Donald Trump has sued the New York Times for, well, reporting on Trump.
Rather than charging the Times with any specific libelous act, Trump’s lawsuit is just another of his angry bloviations.
The lawsuit says he’s moving against "one of the worst and most degenerate newspapers in the History of our Country, becoming a virtual ‘mouthpiece’ for the Radical Left Democrat Party.” And so on.
At least he sued The Wall Street Journal’s parent company for something specific — reporting Trump’s birthday message to Jeffrey Epstein (which Trump continues to deny even though it showed up in the Epstein files).
Last year, Trump sued ABC and its host George Stephanopoulos for having said that Trump was found liable for rape rather than "sexual abuse" in the civil suit brought by E. Jean Carroll. The network settled for $16 million
Trump sued CBS for allegedly editing an interview with Kamala Harris on "60 Minutes" to make her sound more coherent. CBS also agreed to pay $16 million.
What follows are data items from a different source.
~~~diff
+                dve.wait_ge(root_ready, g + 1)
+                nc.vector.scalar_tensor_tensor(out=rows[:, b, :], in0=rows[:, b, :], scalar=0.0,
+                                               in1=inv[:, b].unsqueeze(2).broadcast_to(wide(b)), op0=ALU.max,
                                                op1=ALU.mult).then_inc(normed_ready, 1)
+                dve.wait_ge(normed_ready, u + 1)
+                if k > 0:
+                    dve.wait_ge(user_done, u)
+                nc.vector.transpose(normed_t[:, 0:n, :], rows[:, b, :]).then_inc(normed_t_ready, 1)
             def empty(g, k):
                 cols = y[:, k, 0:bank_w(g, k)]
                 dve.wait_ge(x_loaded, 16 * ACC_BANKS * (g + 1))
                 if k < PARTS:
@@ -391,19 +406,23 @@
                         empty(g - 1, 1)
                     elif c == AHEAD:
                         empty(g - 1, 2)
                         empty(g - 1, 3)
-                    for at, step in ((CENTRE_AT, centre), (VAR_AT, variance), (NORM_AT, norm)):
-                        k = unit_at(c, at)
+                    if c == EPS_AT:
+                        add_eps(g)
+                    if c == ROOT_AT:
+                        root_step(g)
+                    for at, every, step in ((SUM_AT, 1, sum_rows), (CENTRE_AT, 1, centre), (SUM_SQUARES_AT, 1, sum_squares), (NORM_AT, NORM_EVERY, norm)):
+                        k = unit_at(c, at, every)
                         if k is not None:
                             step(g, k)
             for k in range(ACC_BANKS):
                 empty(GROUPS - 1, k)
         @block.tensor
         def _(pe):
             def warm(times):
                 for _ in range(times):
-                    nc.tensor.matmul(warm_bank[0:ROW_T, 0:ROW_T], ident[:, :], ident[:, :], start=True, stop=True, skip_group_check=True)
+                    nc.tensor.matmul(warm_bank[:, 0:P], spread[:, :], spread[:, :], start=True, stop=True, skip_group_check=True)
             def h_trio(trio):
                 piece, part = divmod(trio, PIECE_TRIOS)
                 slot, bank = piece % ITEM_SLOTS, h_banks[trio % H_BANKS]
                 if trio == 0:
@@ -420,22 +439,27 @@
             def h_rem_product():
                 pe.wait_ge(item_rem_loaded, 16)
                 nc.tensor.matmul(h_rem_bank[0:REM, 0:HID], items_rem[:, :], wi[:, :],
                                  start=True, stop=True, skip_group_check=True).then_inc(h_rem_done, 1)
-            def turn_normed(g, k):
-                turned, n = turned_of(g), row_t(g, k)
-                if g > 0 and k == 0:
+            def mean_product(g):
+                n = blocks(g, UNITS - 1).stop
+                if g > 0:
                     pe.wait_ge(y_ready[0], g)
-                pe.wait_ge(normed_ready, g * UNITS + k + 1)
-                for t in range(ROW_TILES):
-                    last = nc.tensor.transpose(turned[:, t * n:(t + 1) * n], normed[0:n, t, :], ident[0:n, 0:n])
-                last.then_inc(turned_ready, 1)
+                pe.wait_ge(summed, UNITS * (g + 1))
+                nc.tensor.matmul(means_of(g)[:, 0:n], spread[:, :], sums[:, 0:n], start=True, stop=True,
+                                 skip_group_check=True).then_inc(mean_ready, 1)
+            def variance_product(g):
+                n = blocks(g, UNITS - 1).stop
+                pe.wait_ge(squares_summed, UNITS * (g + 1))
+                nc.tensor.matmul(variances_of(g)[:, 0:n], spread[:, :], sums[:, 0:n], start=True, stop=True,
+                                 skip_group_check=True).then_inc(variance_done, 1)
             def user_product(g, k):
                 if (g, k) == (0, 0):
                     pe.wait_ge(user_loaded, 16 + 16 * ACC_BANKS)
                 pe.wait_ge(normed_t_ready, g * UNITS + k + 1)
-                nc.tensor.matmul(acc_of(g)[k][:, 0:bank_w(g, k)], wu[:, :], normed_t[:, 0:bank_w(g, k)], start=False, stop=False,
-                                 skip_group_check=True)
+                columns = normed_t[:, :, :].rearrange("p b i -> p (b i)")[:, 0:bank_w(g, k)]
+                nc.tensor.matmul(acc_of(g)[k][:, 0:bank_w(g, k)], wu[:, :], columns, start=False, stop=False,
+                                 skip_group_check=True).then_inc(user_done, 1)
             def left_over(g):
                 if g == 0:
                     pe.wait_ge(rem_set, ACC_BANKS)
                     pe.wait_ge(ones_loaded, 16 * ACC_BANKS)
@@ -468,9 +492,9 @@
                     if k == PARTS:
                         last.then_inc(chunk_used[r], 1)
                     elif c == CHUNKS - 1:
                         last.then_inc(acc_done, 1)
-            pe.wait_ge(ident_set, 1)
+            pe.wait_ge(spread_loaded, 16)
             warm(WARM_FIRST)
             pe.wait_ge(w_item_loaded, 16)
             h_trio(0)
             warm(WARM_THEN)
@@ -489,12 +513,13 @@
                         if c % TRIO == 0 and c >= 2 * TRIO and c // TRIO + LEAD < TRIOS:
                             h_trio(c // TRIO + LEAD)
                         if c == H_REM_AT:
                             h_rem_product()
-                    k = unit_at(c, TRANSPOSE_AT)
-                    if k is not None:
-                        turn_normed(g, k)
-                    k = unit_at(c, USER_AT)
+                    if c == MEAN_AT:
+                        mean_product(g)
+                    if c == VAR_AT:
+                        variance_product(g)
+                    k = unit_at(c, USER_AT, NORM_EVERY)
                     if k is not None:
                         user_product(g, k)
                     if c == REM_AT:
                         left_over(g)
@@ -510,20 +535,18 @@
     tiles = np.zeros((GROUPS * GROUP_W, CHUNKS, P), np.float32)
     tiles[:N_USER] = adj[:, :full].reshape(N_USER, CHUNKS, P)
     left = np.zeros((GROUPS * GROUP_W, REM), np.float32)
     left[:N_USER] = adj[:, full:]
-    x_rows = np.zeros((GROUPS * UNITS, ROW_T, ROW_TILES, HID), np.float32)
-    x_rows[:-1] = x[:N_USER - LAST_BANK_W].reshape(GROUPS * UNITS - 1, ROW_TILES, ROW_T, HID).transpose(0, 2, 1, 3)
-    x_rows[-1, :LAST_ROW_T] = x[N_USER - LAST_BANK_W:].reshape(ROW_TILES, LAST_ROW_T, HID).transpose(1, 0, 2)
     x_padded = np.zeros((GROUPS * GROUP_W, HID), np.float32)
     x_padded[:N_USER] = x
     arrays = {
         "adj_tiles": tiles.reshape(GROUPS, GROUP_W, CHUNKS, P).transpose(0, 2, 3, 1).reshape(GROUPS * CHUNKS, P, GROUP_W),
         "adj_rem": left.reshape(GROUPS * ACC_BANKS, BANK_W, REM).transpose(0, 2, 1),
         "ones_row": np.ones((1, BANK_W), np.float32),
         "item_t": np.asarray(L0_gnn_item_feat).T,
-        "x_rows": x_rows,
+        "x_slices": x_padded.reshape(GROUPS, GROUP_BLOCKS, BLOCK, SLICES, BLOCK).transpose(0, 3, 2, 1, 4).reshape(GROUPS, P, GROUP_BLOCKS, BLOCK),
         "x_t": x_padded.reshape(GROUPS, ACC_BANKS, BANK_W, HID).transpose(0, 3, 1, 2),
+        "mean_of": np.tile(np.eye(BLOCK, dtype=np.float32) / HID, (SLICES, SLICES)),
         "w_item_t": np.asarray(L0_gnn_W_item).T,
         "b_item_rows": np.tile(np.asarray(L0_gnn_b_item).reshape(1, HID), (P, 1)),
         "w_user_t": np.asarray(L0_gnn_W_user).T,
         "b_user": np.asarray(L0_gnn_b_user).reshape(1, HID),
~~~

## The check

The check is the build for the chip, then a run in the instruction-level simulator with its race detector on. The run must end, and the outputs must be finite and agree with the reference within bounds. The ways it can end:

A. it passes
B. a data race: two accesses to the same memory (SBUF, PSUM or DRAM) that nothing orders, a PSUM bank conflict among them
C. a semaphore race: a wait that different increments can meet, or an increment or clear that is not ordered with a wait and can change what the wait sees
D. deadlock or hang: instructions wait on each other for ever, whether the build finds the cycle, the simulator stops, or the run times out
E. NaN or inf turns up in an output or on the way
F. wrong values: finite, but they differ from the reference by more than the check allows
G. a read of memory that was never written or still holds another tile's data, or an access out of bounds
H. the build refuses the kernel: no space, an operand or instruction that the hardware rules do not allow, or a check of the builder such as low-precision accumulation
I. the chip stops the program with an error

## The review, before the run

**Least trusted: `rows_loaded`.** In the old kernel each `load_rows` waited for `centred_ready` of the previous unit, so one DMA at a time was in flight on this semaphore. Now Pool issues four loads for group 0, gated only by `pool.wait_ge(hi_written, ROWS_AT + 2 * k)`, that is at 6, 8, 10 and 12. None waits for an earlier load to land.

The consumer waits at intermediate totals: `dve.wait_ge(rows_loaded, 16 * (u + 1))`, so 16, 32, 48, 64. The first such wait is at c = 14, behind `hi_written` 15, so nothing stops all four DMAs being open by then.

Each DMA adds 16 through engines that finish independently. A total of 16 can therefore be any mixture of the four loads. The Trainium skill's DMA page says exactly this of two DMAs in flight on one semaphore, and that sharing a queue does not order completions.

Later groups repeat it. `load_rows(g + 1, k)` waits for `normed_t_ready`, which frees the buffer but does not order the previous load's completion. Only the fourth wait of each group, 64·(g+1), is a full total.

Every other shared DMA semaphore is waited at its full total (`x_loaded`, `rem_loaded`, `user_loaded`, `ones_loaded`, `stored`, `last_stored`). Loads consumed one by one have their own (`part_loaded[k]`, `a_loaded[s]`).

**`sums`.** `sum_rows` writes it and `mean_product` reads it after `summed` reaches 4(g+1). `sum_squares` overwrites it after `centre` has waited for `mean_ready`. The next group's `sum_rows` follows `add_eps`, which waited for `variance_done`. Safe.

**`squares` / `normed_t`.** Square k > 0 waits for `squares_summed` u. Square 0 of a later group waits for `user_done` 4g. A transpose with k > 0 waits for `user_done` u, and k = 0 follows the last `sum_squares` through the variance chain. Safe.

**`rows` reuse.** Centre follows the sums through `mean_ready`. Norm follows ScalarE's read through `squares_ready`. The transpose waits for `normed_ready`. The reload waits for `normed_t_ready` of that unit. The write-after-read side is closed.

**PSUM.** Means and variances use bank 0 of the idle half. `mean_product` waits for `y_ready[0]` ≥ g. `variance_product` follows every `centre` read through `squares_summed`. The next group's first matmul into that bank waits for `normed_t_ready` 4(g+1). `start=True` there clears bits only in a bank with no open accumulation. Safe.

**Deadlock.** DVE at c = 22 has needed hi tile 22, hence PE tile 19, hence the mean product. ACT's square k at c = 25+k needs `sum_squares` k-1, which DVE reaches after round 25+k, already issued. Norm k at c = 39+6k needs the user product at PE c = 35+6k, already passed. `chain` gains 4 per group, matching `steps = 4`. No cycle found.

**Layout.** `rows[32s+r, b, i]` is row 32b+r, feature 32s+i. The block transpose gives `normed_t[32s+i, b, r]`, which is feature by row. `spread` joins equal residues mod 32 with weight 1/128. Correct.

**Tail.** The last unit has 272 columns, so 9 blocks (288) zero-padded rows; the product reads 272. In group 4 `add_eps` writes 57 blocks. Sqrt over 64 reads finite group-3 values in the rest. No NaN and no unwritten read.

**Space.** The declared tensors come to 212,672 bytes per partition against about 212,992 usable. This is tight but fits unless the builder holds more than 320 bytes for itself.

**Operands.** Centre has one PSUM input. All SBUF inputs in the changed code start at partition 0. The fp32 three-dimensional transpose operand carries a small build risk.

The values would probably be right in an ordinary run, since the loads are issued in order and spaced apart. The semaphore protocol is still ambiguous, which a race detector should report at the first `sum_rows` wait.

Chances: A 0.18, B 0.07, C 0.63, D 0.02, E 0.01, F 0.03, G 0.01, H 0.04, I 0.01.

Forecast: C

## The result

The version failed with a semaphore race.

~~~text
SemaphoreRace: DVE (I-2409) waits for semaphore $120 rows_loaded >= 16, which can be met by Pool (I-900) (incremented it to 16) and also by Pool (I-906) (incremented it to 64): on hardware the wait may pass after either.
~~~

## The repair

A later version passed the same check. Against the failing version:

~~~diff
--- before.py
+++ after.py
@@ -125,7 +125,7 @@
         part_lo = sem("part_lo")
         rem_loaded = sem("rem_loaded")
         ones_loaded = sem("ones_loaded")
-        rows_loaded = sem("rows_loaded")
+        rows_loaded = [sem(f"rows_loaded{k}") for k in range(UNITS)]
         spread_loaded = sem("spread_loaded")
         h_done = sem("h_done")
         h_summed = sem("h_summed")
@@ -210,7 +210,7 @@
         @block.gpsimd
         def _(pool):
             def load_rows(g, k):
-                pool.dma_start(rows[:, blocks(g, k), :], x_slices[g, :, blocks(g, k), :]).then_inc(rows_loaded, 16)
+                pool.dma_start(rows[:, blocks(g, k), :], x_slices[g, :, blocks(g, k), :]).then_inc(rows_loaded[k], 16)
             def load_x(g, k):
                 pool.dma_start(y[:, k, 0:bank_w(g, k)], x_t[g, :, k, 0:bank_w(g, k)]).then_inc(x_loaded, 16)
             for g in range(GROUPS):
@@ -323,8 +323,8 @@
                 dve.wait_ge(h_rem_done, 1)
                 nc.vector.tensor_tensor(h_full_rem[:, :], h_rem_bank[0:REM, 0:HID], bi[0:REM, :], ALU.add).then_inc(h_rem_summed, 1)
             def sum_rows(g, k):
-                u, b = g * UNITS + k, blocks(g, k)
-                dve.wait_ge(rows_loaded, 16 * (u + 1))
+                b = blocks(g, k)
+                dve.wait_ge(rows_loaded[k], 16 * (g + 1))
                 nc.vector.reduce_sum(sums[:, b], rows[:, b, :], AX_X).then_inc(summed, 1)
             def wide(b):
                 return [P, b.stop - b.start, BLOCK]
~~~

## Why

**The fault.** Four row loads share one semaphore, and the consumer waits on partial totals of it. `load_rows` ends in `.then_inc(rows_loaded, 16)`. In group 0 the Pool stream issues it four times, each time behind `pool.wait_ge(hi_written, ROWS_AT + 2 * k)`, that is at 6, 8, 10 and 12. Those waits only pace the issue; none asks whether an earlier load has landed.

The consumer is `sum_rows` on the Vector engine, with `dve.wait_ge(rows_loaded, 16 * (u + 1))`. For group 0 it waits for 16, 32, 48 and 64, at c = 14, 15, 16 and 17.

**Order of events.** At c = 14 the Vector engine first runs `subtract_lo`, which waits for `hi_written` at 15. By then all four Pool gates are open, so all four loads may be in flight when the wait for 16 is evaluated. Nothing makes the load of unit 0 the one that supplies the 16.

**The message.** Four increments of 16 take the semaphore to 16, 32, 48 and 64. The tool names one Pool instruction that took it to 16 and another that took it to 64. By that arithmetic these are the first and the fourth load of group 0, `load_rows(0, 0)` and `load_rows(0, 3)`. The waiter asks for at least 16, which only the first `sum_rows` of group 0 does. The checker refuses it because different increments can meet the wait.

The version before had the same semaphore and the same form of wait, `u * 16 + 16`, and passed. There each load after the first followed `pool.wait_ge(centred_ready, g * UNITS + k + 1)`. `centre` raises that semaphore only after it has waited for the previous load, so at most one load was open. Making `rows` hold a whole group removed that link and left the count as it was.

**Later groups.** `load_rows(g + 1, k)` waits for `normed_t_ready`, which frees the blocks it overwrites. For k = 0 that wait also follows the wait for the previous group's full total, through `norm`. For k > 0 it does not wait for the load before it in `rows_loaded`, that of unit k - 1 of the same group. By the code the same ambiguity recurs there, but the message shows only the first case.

Defamation lawsuits are a longstanding part of Trump’s repertoire, which he first learned at the feet of Roy Cohn, one of America’s most notorious legal bullies.
In the 1980s, Trump sued the Pulitzer-winning Chicago Tribune architecture critic Paul Gapp for $500 million, for criticizing Trump’s plan to build the world’s tallest building in Manhattan, a 150-story tower that Gapp called "one of the silliest things anyone could inflict on New York or any other city.”
Trump charged that Gapp had "virtually torpedoed" the project and subjected Trump to "public ridicule and contempt." A judge later dismissed the suit as involving protected opinion.
But such lawsuits are far worse when a president sues. He’s no longer just an individual whose reputation can be harmed. He’s the head of the government of the United States. One of the cardinal responsibilities of the media in our democracy is to report on a president — and often criticize him.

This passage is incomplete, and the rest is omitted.